LLVM MC "Dialects" / MLIR all-the-way-down compilation

It’s long bugged me that the LLVM infrastructure has the public-facing LLVM IR and then an entire shadow infrastructure built around the MC representation and datatypes.

It seems like MLIR’s dialect-based approach would be an elegant way to “lift” this infrastructure so that machine code for various processors (i.e. a hardware dialect) would look and act like any other intermediate representation. I’m thinking of an AArch64 dialect, and X86_64 dialect, and so on. Instruction set extensions can also be handled in a conceptually very neat way, because SSE, SSE2, SSSE, AVX, NEON, and the mind-boggling array of AVX_512* extensions can just be treated as dialects.
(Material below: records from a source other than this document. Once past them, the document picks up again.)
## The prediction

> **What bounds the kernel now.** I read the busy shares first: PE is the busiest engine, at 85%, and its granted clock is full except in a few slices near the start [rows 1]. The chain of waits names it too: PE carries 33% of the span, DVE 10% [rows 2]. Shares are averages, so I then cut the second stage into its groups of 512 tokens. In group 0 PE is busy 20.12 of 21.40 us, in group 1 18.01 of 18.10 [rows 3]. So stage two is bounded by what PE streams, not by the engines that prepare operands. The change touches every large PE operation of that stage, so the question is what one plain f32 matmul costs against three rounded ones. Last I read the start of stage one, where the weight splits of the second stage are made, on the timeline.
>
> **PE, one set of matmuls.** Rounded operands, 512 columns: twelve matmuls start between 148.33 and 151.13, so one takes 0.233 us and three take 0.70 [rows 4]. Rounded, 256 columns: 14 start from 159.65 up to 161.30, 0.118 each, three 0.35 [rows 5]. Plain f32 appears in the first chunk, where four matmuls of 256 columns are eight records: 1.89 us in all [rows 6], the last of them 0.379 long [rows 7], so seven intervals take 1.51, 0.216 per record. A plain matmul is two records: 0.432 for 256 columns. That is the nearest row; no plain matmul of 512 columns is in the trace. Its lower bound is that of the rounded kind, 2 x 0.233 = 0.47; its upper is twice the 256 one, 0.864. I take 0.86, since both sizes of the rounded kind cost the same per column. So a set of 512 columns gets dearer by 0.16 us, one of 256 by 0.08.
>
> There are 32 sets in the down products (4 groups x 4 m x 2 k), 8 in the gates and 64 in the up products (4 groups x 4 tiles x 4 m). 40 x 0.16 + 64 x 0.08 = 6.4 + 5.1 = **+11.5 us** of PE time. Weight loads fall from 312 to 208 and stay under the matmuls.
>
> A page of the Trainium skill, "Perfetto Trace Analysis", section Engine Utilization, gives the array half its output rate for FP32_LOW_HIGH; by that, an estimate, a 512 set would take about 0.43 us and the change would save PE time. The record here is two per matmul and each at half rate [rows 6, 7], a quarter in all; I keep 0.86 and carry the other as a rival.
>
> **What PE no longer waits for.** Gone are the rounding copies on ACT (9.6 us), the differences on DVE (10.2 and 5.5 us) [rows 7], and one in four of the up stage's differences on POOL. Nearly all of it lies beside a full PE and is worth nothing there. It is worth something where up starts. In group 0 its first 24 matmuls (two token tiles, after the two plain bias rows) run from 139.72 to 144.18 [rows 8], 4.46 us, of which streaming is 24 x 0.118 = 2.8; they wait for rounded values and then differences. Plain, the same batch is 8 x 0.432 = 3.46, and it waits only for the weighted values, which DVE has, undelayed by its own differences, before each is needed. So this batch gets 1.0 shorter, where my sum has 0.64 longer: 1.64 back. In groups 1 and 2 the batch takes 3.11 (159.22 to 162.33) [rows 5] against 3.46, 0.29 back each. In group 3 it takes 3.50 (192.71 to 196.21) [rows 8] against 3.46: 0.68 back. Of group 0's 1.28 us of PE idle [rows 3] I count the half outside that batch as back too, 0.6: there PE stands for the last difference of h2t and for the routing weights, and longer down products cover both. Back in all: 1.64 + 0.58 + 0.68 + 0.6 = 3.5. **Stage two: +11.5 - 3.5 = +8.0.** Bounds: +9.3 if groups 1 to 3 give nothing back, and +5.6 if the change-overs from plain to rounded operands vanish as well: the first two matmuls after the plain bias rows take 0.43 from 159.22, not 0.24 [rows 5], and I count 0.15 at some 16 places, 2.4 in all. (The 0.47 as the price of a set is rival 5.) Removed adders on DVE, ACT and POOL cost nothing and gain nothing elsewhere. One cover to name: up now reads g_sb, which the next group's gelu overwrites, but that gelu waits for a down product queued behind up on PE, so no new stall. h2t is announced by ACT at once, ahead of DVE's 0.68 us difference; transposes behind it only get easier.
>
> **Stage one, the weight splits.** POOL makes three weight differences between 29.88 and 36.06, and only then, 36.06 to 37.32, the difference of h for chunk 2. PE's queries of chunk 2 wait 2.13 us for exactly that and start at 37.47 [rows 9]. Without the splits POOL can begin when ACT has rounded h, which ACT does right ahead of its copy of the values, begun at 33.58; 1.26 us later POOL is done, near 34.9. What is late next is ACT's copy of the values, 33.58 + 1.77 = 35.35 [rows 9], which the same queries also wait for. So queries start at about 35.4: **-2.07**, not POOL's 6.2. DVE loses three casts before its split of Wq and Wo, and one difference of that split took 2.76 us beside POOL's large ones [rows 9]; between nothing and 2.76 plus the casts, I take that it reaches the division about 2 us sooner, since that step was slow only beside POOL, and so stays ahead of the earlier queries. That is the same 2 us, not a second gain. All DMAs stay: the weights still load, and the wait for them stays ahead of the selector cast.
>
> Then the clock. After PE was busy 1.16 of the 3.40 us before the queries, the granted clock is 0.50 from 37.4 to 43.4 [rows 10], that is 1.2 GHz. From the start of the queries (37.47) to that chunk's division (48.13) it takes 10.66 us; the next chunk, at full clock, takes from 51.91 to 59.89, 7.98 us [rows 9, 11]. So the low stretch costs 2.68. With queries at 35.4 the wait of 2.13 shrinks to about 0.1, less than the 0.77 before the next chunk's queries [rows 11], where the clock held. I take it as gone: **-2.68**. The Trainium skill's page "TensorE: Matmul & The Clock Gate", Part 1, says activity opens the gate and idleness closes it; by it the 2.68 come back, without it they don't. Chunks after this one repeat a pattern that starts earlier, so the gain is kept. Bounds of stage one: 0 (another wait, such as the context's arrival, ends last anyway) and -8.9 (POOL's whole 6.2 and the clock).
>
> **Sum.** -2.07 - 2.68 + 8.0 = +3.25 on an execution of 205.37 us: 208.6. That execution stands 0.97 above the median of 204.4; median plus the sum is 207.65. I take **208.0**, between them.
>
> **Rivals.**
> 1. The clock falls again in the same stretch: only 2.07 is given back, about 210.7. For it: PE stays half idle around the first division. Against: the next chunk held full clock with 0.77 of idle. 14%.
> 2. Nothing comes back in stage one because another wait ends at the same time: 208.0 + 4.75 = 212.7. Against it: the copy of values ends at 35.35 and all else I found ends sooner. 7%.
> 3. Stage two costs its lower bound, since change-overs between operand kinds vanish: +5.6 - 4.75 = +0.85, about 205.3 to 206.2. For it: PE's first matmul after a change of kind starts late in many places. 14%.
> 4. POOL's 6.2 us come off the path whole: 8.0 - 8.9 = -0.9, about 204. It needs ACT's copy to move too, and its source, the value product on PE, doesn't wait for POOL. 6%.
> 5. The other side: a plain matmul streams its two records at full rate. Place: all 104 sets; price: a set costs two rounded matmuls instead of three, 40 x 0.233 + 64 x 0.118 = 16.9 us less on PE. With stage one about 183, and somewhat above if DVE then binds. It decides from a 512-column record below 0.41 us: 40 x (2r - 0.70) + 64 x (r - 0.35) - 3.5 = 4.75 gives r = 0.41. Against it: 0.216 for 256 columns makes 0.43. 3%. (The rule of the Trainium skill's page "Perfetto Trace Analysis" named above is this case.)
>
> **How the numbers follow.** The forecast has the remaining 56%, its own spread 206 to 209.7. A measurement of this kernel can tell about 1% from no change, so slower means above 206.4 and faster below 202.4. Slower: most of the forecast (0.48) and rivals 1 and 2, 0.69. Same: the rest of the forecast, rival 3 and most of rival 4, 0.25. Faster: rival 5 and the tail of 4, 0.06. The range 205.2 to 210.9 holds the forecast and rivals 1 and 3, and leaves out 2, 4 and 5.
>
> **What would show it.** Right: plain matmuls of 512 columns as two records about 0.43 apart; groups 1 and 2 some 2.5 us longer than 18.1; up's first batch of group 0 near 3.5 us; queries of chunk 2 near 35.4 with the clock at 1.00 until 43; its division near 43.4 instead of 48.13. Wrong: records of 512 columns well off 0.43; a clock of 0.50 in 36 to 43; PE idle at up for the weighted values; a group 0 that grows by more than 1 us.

Having a real type-checked lowering from a C IR to some of these dialects would drastically increase the productivity of folks (like me!) doing compiler and code generation research.
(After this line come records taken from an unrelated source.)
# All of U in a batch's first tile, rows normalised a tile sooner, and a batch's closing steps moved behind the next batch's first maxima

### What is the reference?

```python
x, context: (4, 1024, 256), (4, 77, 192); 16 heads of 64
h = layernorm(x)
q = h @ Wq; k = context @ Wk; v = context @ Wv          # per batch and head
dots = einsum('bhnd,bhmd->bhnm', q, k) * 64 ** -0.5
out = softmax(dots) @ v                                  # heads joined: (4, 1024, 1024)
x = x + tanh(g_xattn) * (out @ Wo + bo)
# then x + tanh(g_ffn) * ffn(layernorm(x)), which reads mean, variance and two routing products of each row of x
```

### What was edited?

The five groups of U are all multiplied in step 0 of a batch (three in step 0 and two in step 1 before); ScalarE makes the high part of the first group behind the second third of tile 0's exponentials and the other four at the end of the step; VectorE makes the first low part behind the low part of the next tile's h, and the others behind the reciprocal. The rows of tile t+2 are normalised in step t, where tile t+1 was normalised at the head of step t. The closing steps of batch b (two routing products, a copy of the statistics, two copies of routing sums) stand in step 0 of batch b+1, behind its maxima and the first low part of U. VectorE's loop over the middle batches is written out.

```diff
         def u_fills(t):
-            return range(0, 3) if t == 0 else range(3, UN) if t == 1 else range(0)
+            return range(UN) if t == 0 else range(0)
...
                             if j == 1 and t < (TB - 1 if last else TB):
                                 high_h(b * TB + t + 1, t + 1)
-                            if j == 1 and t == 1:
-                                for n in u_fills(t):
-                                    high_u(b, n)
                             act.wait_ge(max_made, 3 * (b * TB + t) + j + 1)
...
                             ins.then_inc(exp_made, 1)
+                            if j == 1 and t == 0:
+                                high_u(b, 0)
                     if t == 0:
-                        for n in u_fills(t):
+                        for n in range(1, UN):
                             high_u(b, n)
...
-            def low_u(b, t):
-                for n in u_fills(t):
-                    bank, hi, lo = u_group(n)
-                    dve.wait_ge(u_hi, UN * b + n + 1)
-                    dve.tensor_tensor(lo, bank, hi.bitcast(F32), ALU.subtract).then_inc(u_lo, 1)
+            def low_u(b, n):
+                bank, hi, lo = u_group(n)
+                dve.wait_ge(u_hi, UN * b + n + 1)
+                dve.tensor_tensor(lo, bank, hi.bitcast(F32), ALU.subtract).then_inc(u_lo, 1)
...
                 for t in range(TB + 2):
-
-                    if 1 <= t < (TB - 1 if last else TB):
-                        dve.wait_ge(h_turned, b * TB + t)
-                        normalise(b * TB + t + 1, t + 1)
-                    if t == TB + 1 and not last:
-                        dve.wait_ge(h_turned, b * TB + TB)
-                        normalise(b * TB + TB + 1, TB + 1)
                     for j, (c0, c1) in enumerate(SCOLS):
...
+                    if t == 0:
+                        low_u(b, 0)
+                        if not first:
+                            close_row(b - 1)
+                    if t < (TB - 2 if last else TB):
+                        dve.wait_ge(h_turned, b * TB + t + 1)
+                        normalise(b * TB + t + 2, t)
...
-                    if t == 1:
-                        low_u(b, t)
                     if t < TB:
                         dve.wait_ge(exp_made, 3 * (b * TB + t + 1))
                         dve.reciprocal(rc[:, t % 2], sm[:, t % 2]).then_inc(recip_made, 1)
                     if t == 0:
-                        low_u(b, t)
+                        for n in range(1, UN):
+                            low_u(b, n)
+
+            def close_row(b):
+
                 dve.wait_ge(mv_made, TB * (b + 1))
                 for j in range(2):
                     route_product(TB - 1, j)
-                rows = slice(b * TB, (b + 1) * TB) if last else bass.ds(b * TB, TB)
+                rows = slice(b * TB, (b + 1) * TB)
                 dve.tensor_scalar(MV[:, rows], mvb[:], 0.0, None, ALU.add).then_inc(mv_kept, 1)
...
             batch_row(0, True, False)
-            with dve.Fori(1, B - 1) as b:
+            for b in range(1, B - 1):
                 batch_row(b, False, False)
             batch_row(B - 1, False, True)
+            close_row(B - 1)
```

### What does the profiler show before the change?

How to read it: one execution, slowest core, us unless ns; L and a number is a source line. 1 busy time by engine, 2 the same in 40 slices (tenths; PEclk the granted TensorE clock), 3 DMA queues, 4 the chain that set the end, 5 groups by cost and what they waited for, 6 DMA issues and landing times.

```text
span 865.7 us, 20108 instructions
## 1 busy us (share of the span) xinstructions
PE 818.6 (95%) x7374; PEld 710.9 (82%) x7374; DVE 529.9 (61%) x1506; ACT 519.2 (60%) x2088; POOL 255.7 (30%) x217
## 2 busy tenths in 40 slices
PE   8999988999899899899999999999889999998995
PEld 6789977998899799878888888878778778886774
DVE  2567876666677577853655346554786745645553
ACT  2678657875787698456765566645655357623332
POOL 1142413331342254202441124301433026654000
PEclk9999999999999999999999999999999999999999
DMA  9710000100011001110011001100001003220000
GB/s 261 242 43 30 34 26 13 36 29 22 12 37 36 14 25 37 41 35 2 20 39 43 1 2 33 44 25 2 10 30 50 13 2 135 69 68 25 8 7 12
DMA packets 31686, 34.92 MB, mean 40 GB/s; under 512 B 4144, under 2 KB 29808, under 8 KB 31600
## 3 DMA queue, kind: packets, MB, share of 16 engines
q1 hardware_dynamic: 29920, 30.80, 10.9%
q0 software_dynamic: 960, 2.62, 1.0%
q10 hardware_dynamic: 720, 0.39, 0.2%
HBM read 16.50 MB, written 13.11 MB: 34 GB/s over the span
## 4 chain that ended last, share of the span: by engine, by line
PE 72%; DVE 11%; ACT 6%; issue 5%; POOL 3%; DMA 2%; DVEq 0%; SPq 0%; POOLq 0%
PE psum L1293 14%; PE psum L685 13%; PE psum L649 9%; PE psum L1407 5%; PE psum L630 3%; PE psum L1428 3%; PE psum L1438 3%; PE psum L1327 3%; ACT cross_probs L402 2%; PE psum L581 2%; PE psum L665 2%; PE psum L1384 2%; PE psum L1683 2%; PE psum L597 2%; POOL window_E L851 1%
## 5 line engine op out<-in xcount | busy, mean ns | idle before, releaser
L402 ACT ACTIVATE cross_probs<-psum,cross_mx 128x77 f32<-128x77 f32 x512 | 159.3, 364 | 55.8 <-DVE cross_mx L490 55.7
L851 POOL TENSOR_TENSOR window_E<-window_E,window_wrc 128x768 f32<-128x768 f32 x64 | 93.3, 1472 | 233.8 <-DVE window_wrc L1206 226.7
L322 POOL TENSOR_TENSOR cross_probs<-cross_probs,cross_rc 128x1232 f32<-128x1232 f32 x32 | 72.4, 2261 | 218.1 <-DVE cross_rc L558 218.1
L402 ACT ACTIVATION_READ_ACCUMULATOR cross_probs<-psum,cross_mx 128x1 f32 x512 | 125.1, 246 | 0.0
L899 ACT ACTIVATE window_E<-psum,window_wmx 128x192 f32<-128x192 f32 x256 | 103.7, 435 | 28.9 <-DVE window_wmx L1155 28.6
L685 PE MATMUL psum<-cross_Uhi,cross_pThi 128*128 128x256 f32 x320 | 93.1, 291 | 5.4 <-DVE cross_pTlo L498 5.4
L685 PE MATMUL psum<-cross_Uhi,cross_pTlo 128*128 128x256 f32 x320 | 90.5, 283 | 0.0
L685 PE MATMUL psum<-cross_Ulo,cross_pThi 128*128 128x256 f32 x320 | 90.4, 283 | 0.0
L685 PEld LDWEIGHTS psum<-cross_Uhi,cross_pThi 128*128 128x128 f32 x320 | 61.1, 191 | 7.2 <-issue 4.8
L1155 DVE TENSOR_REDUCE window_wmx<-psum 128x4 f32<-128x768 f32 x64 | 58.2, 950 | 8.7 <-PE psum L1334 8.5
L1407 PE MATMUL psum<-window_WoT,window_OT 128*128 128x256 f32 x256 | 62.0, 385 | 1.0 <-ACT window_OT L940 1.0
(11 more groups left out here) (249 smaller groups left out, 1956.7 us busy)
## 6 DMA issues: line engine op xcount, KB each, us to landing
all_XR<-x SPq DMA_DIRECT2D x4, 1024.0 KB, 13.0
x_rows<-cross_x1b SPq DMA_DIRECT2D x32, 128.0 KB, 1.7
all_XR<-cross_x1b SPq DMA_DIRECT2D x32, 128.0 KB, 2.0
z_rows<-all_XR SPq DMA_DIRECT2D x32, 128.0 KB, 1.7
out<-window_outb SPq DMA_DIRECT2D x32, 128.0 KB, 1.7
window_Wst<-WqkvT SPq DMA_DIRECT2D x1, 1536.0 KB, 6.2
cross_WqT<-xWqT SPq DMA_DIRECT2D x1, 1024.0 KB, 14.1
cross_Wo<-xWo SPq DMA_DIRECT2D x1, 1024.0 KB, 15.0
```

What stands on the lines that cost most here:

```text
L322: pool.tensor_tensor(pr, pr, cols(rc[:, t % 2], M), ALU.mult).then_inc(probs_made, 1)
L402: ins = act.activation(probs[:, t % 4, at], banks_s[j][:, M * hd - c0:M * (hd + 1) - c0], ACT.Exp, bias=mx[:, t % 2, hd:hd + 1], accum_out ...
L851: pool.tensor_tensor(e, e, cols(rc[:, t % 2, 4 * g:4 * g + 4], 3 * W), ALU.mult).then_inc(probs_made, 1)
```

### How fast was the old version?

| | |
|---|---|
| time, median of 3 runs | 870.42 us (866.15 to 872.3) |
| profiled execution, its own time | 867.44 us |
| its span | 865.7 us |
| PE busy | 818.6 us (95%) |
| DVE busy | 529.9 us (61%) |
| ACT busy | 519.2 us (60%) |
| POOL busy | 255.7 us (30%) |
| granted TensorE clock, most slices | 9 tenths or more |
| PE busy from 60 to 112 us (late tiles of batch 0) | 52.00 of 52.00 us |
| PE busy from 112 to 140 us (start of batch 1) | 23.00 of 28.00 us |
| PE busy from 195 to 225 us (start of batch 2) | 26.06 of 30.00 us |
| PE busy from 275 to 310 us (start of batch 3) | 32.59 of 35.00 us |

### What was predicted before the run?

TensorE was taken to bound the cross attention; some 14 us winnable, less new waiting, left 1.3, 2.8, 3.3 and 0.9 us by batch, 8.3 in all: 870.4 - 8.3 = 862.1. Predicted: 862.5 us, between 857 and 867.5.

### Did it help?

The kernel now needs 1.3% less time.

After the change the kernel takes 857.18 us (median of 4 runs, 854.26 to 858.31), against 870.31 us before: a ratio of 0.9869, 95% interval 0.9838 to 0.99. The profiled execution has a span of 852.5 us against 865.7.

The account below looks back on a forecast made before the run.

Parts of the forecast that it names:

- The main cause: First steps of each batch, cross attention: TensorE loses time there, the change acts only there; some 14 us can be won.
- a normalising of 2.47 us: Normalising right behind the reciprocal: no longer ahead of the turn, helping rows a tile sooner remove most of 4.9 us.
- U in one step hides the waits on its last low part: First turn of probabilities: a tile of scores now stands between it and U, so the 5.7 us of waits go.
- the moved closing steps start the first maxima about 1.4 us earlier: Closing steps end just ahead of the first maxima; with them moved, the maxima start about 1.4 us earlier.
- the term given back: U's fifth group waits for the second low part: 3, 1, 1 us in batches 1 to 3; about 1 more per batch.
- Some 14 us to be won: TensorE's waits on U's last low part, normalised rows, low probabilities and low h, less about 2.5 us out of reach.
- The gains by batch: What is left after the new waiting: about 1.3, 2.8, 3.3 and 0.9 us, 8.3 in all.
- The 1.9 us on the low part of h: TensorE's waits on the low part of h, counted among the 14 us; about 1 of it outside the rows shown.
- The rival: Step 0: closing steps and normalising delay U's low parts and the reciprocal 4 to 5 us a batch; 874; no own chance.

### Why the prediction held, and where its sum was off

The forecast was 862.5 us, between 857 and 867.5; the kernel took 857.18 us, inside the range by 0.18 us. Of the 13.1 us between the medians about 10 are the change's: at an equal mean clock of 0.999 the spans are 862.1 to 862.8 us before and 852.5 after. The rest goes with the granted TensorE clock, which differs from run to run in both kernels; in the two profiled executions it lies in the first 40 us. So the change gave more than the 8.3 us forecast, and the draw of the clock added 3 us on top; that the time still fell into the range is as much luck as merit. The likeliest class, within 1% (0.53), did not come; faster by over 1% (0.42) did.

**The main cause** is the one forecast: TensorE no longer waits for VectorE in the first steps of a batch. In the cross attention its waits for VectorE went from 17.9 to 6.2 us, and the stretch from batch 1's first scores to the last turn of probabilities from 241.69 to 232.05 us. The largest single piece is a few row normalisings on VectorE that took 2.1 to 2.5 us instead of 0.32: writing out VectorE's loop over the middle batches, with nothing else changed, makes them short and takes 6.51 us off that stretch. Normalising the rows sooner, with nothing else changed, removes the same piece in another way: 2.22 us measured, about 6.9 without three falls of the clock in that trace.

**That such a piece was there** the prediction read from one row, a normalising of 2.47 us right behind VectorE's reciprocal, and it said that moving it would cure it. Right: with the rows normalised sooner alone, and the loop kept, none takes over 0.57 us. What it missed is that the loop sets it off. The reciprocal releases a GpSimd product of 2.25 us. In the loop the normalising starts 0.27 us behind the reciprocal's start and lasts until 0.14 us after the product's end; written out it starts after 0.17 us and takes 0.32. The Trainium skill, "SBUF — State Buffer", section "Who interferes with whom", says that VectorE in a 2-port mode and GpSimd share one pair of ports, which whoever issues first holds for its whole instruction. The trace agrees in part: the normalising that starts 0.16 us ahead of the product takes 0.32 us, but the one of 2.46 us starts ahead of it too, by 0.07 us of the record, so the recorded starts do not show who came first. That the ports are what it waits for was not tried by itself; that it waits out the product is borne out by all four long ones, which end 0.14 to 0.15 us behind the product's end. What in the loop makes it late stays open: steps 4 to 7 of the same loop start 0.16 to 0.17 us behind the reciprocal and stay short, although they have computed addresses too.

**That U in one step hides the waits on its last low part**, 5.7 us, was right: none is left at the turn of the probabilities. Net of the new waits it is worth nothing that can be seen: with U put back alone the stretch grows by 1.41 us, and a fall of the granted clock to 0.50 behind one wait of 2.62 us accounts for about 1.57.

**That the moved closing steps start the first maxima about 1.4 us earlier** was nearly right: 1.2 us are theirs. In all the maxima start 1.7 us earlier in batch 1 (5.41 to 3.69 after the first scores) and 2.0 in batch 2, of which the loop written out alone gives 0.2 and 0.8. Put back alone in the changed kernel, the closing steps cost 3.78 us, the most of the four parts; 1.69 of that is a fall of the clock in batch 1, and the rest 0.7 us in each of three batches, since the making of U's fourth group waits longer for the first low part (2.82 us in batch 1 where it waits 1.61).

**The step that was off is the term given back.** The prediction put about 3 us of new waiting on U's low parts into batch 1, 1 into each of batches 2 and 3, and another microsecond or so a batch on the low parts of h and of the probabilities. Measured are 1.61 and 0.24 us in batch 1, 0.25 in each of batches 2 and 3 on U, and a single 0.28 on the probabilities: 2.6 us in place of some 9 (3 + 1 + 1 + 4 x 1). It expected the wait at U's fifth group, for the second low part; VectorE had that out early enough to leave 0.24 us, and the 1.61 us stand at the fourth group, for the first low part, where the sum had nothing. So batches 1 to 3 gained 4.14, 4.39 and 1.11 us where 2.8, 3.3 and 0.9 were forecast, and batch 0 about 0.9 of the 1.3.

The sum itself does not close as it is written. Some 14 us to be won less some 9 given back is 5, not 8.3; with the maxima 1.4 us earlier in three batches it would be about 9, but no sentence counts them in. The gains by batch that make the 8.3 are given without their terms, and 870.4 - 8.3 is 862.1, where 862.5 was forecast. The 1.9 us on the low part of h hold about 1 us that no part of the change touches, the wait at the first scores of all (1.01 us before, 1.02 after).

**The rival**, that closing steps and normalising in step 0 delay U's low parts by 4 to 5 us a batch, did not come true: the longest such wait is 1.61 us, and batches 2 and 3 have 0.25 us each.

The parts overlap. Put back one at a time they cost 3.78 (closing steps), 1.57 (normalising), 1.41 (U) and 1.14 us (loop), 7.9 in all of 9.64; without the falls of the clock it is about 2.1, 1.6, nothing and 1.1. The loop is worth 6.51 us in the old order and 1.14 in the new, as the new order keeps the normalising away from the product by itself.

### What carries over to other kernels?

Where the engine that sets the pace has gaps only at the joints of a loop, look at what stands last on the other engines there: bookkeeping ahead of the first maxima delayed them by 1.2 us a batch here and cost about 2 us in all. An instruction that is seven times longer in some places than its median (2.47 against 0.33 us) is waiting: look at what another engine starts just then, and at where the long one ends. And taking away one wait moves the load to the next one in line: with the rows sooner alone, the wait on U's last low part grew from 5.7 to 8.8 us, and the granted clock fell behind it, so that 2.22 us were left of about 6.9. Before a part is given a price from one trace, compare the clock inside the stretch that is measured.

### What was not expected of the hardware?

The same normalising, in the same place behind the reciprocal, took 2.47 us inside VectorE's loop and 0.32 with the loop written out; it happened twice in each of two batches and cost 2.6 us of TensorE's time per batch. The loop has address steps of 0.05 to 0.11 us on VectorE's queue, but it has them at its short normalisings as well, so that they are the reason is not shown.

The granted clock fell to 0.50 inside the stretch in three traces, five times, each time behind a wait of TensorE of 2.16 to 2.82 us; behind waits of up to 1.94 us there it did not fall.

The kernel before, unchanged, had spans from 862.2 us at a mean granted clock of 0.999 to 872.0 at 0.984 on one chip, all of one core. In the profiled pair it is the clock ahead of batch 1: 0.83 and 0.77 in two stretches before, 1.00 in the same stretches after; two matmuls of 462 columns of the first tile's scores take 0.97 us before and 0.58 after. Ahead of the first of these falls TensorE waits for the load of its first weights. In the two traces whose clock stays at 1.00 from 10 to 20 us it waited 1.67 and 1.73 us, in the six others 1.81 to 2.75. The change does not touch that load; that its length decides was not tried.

There will always be some things that have to be done by an ultimate “back-end”, like generating the actual binary data into an object file, but it seems that a lot of things that are done on the LLVM MC datastructures could be manipulating an MLIR dialect instead.

Is anyone working on something along these lines, or does anyone know of any work others are doing? What are some major challenges that might not be immediately obvious?

One of the principal challenges I can see is that lowering from dialect to dialect is typically done with semantics-preserving but not necessarily optimal selections of lower-level dialect ops or op sequences to represent higher-level dialect ops. However, machine-code instruction selection is typically treated as an optimization problem, even if it is actually done using heuristics in practice.

There seems to be (from what I’ve seen in the MLIR codebase) relatively little to suggest that people treat dialect conversion like optimal instruction selection. However, this can be really successful even in higher-level contexts – I’ve worked on using optimal instruction selection to generate code for CNNs and we found that huge differences can result from lowering choices. If anyone is interested reading more about that work the paper is over here https://dl.acm.org/doi/10.1145/3168805

This was one of the initial design goals of MLIR, but most of the work in the core repository and around is currently focused on the higher-than-LLVM levels of abstraction. It would be very interesting to see the other end.

So far, the LLVM IR dialect is treated as sink in the lowering pipeline. We don’t do any meaningful transformations at that level and defer to LLVM proper for that purpose. There exists a prototype of LLVM IR importer, and some interest in making it more robust so that we can consume optimized IR produced by LLVM (ping @sanjoy_das_google). This may be helpful for your use case to import the IR and keep lowering it down to some machine-specific format.

MLIR pattern-rewriting infrastructure that underpins most lowerings has some small heuristic mechanisms, but wasn’t designed as a global optimization problem. It can be extended or partially reused for that purpose.

@nicolasvasilache discussed [Abandoned][RFC] AVX512-specific Dialect for implementing and benchmarking XNNPack in MLIR, which later led to [RFC] Starting an AVX512 Target-Specific Dialect - Rebooted that has been upstreamed. This dialect targets LLVM IR intrinsics, so it operates on a higher level than MC, but I suppose can be repurposed, describing operations from both sides of LLVM IR.

I’ve been thinking about this in the context of the RegionKindInterface: MC-oriented dialects may need a slightly different region semantics in order to represent in-place register updates and other nuances that are present in code generation but not representable in standard SSA.

I’d recommend looking at the MachineInstr level of abstraction: it supports both SSA and non-ssa register representations (incl mixed together for ‘pinned’ registers in SSA). The best MLIR analogy is that fixed registers are represented either equivalently to “std.constant” (nee std.register?) or as an attribute on the instruction.

2-address instructions like x+=y are represented as “x1 = x2 + y” in SSA form, and use a “required to be equal” constraint that the register allocator honors when assigning fixed registers.